An hour or so later, Miss Cornelia sat in a deep chintz chair in the
comfortable living-room of the Fleming house going through the pile of
letters which Lizzie's news of domestic revolt had prevented her
reading earlier. Cook and housemaid had come and gone—civil enough,
but so obviously determined upon leaving the house at once that Miss
Cornelia had sighed and let them go, though not without caustic
comment. Since then, she had devoted herself to calling up various
employment agencies without entirely satisfactory results. A new cook
and housemaid were promised for the end of the week—but for the next
three days the Japanese butler, Billy, and Lizzie between them would
have to bear the brunt of the service. Oh, yes—and then there's
Dale's gardener, if she gets one, thought Miss, Cornelia. "I wish he
could cook—but I don't suppose gardeners can—and Billy's a treasure.
Still, its inconvenient—now, stop—Cornelia Van Gorder—you were
asking for an adventure only this morning and the moment the littlest
sort of one comes along, you want to crawl out of it."

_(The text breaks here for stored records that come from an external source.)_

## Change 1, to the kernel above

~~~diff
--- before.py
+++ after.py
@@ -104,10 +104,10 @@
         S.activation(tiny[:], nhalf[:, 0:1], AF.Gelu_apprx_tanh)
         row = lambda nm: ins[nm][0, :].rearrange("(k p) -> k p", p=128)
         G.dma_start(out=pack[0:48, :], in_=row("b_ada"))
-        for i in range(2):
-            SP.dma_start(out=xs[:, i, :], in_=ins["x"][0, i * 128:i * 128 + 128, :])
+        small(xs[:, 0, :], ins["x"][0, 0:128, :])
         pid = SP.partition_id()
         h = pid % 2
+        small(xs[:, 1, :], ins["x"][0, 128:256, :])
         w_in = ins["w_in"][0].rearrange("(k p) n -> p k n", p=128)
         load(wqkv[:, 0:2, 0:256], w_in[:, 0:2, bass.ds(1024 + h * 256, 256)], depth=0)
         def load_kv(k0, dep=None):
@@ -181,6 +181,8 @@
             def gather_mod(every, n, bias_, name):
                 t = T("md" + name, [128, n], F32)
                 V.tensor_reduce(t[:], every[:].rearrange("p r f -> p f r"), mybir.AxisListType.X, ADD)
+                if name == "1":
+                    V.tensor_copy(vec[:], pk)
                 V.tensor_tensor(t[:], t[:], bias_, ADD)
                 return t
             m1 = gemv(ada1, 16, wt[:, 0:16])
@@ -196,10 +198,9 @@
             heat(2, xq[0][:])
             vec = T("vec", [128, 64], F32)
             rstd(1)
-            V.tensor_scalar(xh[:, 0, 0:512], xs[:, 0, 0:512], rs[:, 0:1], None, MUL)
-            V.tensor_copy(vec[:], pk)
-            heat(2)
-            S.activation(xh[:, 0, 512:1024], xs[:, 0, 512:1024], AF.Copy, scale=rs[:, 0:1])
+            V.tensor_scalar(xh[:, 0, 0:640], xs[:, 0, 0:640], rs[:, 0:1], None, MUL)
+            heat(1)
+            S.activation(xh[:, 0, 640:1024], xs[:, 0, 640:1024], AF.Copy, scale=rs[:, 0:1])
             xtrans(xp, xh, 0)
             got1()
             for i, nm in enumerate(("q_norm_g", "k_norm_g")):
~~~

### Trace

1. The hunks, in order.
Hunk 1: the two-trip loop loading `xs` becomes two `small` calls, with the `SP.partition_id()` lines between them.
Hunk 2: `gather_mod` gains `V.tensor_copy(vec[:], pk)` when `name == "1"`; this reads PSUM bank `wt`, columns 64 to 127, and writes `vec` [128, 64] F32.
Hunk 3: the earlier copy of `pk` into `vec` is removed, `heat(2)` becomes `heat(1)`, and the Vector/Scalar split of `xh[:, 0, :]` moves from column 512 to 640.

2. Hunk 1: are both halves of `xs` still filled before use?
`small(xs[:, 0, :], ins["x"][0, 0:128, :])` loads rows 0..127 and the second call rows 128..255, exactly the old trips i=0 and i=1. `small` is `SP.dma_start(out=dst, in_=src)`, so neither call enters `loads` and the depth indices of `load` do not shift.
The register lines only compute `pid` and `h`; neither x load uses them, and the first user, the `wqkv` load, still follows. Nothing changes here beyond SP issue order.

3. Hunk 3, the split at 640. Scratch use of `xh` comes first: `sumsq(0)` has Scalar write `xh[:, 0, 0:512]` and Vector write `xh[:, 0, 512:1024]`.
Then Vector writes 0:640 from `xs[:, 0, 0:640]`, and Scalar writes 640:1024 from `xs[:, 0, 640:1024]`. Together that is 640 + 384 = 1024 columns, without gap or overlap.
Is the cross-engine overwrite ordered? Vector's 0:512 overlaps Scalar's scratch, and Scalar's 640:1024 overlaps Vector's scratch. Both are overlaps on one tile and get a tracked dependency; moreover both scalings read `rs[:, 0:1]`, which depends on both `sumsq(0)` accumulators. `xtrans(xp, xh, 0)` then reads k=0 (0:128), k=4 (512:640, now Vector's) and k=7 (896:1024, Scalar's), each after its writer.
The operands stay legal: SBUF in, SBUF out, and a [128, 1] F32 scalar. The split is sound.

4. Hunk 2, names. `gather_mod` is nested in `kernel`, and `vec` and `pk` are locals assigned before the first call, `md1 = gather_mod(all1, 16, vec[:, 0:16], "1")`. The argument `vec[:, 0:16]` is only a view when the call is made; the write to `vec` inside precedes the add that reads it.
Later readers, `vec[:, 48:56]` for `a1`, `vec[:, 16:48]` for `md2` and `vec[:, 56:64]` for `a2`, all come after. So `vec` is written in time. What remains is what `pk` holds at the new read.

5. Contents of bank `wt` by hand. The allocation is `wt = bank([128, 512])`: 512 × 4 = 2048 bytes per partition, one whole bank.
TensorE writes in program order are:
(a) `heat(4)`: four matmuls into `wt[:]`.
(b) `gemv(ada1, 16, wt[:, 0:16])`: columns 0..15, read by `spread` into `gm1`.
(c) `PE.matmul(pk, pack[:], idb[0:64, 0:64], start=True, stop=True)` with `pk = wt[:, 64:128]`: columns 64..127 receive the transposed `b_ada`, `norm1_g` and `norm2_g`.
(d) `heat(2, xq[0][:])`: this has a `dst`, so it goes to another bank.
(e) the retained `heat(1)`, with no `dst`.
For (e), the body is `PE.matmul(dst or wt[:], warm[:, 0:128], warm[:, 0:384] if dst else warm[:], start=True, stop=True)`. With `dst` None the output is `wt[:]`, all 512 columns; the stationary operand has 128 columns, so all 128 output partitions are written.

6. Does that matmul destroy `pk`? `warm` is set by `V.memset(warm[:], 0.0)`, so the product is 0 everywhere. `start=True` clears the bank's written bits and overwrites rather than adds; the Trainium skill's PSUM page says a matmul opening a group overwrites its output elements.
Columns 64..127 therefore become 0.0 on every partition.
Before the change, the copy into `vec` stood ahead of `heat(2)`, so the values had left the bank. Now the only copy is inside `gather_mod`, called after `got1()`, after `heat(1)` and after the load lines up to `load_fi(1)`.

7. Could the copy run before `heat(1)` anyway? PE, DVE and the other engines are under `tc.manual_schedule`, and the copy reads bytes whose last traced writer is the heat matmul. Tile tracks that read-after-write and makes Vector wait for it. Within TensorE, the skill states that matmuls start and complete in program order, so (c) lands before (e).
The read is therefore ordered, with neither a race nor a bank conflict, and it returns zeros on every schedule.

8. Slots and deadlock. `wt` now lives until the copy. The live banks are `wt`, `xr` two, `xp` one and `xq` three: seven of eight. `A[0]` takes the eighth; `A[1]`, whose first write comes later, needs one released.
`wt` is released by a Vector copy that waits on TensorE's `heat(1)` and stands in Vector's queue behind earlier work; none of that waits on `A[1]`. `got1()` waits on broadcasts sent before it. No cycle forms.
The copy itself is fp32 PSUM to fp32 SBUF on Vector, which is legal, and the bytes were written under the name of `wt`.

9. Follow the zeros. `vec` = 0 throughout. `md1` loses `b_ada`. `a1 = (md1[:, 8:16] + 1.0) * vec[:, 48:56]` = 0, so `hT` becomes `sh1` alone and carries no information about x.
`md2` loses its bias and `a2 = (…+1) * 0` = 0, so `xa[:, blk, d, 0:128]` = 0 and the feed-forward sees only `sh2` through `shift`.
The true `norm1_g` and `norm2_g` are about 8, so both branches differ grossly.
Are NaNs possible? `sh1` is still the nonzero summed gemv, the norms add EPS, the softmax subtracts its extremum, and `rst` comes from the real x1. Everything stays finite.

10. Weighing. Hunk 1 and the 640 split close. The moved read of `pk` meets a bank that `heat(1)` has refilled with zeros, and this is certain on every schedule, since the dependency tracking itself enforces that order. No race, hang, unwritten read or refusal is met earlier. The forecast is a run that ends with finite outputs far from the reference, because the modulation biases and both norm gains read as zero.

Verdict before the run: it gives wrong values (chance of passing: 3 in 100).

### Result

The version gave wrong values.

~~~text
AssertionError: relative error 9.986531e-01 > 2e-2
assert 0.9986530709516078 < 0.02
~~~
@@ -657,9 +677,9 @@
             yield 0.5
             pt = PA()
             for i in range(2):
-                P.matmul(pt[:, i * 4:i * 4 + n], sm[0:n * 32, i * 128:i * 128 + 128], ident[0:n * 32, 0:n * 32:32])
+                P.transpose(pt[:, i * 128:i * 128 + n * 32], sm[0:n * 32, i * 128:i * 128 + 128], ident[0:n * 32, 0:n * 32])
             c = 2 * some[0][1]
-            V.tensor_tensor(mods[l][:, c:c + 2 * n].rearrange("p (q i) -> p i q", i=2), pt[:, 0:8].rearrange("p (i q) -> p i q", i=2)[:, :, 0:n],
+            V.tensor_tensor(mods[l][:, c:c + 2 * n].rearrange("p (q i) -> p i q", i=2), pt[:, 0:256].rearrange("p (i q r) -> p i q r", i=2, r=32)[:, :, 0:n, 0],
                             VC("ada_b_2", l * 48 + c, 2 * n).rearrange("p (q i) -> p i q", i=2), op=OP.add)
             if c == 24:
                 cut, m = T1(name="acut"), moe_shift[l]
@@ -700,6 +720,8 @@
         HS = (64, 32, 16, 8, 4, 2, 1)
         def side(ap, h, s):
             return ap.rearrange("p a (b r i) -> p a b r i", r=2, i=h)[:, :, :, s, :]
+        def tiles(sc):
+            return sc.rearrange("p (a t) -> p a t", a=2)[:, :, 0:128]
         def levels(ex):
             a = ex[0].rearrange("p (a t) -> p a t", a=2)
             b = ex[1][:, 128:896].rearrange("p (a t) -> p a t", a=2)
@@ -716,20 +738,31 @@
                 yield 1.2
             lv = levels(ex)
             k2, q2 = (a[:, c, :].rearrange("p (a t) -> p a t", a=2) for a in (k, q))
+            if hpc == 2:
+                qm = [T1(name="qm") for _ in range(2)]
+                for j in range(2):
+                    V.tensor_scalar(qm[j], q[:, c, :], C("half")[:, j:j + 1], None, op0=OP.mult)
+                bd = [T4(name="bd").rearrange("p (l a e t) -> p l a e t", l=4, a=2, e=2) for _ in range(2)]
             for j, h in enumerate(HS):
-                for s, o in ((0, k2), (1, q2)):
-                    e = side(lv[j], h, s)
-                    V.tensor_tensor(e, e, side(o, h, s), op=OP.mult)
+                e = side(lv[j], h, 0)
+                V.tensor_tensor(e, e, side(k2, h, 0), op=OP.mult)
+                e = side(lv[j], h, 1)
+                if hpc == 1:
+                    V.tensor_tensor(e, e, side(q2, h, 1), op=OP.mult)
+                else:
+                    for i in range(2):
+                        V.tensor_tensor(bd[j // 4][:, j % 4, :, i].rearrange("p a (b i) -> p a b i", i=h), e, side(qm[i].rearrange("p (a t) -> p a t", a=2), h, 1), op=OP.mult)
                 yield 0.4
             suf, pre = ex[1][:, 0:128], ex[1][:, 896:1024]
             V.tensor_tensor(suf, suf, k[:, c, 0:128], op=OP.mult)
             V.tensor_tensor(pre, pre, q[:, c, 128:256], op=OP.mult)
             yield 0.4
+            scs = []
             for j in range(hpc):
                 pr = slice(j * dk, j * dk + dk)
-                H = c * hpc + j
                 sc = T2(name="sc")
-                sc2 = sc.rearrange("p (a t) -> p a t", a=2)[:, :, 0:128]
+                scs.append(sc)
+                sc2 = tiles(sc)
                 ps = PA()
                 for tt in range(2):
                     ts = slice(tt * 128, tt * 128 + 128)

She had reached the bottom of her pile of letters—these to be thrown
away, these to be answered—ah, here was one she had overlooked
somehow. She took it up. It must be the one Lizzie had wanted to
throw away—she smiled at Lizzie's fears. The address was badly typed,
on cheap paper—she tore the envelope open and drew out a single
unsigned sheet.

If you stay in this house any longer—DEATH. Go back to the city at
once and save your life.

Her fingers trembled a little as she turned the missive over but her
face remained calm. She looked at the envelope—at the postmark—while
her heart thudded uncomfortably for a moment and then resumed its
normal beat. It had come at last—the adventure—and she was not
afraid!

Chapter Three - Pistol Practice
*

She knew who it was, of course. The Bat! No doubt of it. And
yet—did the Bat ever threaten before he struck? She could not
remember. But it didn't matter. The Bat was unprecedented—unique. At
any rate, Bat or no Bat, she must think out a course of action. The
defection of cook and housemaid left her alone in the house with Lizzie
and Billy—and Dale, of course, if Dale returned. Two old women, a
young girl, and a Japanese butler to face the most dangerous criminal
in America, she thought grimly. And yet—one couldn't be sure. The
threatening letter might be only a joke—a letter from a crank—after
all. Still, she must take precautions; look for aid somewhere. But
where could she look for aid?

She ran over in her mind the new acquaintances she had made since she
moved to the country. There was Doctor Wells, the local physician, who
had joked with her about moving into the Bat's home territory—He
seemed an intelligent man—but she knew him only slightly—she couldn't
call a busy Doctor away from his patients to investigate something
which might only prove to be a mare's-nest. The boys Dale had met at
the country club—"Humph!" she sniffed, "I'd rather trust my gumption
than any of theirs." The logical person to call on, of course, was
Richard Fleming, Courtleigh Fleming's nephew and heir, who had rented
her the house. He lived at the country club—she could probably reach
him now. She was just on the point of doing so when she decided
against it—partly from delicacy, partly from an indefinable feeling
that he would not be of much help. Besides, she thought sturdily, it's
my house now, not his. He didn't guarantee burglar protection in the
lease.

As for the local police—her independence revolted at summoning them.
They would bombard her with ponderous questions and undoubtedly think
she was merely a nervous old spinster. If it was just me, she thought,
I swear I wouldn't say a word to anybody—and if the Bat flew in he
mightn't find it so easy to fly out again, if I am sixty-five and never
shot a burglar in my life! But there's Dale—and Lizzie. I've got to
be fair to them.

For a moment she felt very helpless, very much alone. Then her courage
returned.

"Pshaw, Cornelia, if you have got to get help—get the help you want
and hang the consequences!" she adjured herself. "You've always
hankered to see a first-class detective do his detecting—well, get
one—or decide to do the job yourself. I'll bet you could at that."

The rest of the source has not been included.